(Saved entries)
= Beginning of Section =
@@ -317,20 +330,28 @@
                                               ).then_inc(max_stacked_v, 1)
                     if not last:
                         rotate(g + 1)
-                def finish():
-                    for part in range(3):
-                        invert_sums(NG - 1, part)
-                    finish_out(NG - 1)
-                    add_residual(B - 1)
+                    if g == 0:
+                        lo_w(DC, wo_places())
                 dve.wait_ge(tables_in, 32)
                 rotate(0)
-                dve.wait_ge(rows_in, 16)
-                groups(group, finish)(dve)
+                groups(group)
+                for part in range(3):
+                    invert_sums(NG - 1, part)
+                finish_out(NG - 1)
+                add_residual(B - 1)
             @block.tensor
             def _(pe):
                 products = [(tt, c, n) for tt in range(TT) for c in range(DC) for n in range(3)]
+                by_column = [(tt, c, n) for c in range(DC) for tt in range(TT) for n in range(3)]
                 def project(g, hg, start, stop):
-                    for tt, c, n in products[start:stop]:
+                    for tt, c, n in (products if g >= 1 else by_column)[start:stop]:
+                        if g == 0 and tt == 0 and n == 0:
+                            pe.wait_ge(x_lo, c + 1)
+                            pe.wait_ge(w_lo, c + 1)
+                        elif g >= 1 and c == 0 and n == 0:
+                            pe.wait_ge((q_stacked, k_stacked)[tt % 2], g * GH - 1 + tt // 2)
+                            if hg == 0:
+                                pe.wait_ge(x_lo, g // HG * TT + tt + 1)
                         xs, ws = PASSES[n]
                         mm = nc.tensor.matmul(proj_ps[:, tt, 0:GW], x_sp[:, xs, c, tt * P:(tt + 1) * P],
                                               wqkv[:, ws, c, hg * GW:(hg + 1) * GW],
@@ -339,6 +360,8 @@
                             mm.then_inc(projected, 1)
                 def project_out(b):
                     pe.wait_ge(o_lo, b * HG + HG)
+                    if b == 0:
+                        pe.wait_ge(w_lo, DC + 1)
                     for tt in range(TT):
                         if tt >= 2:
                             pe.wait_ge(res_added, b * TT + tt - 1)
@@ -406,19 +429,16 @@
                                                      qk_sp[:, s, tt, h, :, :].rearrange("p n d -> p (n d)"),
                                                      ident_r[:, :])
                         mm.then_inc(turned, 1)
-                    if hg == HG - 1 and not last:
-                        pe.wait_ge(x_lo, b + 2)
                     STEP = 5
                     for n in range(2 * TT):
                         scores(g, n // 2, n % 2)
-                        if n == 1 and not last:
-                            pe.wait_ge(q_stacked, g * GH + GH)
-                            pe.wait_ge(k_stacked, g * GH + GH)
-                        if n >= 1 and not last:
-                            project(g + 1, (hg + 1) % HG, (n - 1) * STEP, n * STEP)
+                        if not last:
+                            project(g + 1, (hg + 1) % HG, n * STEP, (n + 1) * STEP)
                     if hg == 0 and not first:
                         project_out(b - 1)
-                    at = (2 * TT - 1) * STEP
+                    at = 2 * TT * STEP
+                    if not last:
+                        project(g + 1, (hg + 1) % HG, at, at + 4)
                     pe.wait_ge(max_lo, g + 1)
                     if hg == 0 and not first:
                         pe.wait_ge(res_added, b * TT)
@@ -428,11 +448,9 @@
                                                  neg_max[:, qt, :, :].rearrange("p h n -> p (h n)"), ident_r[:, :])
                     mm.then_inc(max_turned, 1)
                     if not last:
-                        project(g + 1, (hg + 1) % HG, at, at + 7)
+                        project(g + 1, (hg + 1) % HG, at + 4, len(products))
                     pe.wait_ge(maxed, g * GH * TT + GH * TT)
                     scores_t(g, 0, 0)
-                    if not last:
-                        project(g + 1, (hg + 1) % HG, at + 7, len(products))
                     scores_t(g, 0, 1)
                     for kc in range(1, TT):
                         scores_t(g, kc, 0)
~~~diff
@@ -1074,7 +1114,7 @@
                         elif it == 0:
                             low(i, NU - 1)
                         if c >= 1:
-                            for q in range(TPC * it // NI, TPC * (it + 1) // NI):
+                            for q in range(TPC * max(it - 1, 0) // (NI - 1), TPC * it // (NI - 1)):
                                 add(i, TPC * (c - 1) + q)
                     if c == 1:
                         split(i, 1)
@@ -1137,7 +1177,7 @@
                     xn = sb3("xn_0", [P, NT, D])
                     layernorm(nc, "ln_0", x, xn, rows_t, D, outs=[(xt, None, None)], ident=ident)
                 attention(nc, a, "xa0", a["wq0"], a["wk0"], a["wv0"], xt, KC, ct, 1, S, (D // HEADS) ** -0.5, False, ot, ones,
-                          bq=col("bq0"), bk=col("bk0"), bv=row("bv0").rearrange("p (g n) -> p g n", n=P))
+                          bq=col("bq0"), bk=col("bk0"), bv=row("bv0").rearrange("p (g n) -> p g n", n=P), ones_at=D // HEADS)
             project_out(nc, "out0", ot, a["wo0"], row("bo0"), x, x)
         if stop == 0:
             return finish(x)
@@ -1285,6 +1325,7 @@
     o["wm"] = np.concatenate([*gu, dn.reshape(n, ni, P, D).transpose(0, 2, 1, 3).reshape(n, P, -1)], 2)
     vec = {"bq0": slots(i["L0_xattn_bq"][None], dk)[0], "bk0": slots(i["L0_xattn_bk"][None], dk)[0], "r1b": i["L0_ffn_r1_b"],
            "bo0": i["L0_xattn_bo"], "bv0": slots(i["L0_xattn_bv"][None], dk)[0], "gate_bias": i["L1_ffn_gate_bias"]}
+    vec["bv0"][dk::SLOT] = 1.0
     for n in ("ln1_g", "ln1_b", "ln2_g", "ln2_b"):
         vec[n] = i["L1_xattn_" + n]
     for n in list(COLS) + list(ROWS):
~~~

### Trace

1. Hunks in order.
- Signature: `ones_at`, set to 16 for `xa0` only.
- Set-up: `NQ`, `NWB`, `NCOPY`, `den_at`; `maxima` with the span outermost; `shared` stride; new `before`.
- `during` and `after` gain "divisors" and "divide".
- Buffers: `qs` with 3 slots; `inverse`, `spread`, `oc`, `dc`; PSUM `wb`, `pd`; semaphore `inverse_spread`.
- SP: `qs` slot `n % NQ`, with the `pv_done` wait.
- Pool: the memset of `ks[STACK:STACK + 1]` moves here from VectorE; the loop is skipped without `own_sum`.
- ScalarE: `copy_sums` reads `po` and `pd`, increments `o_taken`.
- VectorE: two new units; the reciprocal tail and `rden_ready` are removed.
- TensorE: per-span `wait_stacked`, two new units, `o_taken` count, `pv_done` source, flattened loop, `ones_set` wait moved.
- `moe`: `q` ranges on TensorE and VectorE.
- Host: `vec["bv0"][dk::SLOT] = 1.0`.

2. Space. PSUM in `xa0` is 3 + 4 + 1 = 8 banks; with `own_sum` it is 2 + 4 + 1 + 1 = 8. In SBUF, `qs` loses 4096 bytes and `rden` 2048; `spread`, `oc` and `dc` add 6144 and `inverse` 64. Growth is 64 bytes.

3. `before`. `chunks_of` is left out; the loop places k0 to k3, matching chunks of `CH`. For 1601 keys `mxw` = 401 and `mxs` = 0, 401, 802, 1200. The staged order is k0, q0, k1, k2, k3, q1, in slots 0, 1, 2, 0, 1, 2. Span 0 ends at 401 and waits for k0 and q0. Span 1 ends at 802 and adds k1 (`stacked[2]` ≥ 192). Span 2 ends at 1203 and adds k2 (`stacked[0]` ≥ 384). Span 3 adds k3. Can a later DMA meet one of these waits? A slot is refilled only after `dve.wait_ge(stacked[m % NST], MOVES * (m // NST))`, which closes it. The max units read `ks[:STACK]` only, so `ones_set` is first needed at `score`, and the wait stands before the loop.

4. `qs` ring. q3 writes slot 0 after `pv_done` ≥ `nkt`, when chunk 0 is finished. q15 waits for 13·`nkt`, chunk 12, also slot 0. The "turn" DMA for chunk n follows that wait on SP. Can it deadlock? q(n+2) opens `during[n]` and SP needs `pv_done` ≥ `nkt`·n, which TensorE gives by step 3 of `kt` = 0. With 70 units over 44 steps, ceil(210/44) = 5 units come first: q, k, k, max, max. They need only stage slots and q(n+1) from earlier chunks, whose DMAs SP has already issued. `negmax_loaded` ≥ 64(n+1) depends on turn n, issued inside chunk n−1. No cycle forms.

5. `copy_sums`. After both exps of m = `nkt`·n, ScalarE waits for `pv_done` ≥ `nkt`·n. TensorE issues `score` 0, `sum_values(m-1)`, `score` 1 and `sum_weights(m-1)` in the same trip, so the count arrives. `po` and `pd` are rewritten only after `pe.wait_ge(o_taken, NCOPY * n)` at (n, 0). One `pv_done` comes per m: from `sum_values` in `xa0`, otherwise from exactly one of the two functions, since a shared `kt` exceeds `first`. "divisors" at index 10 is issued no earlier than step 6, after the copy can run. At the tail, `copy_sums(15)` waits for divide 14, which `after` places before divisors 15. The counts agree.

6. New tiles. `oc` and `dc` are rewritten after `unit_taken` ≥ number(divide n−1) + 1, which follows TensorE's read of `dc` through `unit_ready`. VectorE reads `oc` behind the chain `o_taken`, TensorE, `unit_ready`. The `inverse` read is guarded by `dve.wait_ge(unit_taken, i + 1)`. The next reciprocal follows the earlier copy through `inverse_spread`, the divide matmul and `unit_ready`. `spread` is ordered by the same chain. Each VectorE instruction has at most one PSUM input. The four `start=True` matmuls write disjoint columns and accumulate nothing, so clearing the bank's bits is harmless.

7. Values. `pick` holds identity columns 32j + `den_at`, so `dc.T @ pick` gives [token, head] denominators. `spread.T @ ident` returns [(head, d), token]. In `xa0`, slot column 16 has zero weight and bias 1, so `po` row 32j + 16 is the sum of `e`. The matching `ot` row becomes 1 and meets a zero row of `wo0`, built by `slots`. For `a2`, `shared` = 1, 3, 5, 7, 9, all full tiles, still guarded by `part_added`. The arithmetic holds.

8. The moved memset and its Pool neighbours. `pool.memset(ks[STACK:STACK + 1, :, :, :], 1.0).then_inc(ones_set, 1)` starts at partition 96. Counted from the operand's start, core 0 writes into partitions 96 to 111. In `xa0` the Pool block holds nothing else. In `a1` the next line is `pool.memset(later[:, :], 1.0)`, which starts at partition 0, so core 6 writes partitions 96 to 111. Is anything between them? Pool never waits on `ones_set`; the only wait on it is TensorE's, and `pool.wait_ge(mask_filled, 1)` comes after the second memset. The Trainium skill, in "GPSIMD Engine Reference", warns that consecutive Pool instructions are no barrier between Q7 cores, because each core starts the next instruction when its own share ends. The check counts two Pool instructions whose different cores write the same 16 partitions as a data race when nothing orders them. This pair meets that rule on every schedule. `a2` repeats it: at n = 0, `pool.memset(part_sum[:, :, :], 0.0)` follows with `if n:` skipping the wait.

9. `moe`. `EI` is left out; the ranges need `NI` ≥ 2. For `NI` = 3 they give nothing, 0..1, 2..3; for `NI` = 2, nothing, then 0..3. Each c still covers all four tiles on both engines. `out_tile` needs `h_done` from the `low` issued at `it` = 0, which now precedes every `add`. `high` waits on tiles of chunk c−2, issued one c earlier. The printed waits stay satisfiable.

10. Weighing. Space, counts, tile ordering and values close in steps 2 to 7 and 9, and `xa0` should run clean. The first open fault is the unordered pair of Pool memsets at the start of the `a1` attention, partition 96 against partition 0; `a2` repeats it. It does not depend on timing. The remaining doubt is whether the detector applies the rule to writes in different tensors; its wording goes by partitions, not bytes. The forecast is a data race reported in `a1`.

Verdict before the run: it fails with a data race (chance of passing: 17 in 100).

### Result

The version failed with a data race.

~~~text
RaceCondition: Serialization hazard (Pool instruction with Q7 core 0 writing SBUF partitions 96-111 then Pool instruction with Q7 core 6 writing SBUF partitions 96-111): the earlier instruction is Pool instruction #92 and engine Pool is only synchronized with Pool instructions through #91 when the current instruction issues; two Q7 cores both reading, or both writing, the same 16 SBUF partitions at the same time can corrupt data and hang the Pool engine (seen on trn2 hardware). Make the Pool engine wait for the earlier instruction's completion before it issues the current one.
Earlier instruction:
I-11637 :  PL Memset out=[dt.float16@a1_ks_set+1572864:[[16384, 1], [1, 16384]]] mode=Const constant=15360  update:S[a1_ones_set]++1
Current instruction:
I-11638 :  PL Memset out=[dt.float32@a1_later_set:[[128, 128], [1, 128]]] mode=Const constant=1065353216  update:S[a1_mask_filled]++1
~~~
= End of Section =
DESCRIPTION OF THE TASK -
Check every line above for the string "through" and copy those that have it.

EXERCISE ANSWER -
6. New tiles. `oc` and `dc` are rewritten after `unit_taken` ≥ number(divide n−1) + 1, which follows TensorE's read of `dc` through `unit_ready`. VectorE reads `oc` behind the chain `o_taken`, TensorE, `unit_ready`. The `inverse` read is guarded by `dve.wait_ge(unit_taken, i + 1)`. The next reciprocal follows the earlier copy through `inverse_spread`, the divide matmul and `unit_ready`. `spread` is ordered by the same chain. Each VectorE instruction has at most one PSUM input. The four `start=True` matmuls write disjoint columns and accumulate nothing, so clearing the bank's bits is harmless.
RaceCondition: Serialization hazard (Pool instruction with Q7 core 0 writing SBUF partitions 96-111 then Pool instruction with Q7 core 6 writing SBUF partitions 96-111): the earlier instruction is Pool instruction #92 and engine Pool is only synchronized with Pool instructions through #91 when the current instruction issues; two Q7 cores both reading, or both writing, the same 16 SBUF partitions at the same time can corrupt data and hang the Pool engine (seen on trn2 hardware). Make the Pool engine wait for the earlier instruction's completion before it issues the current one.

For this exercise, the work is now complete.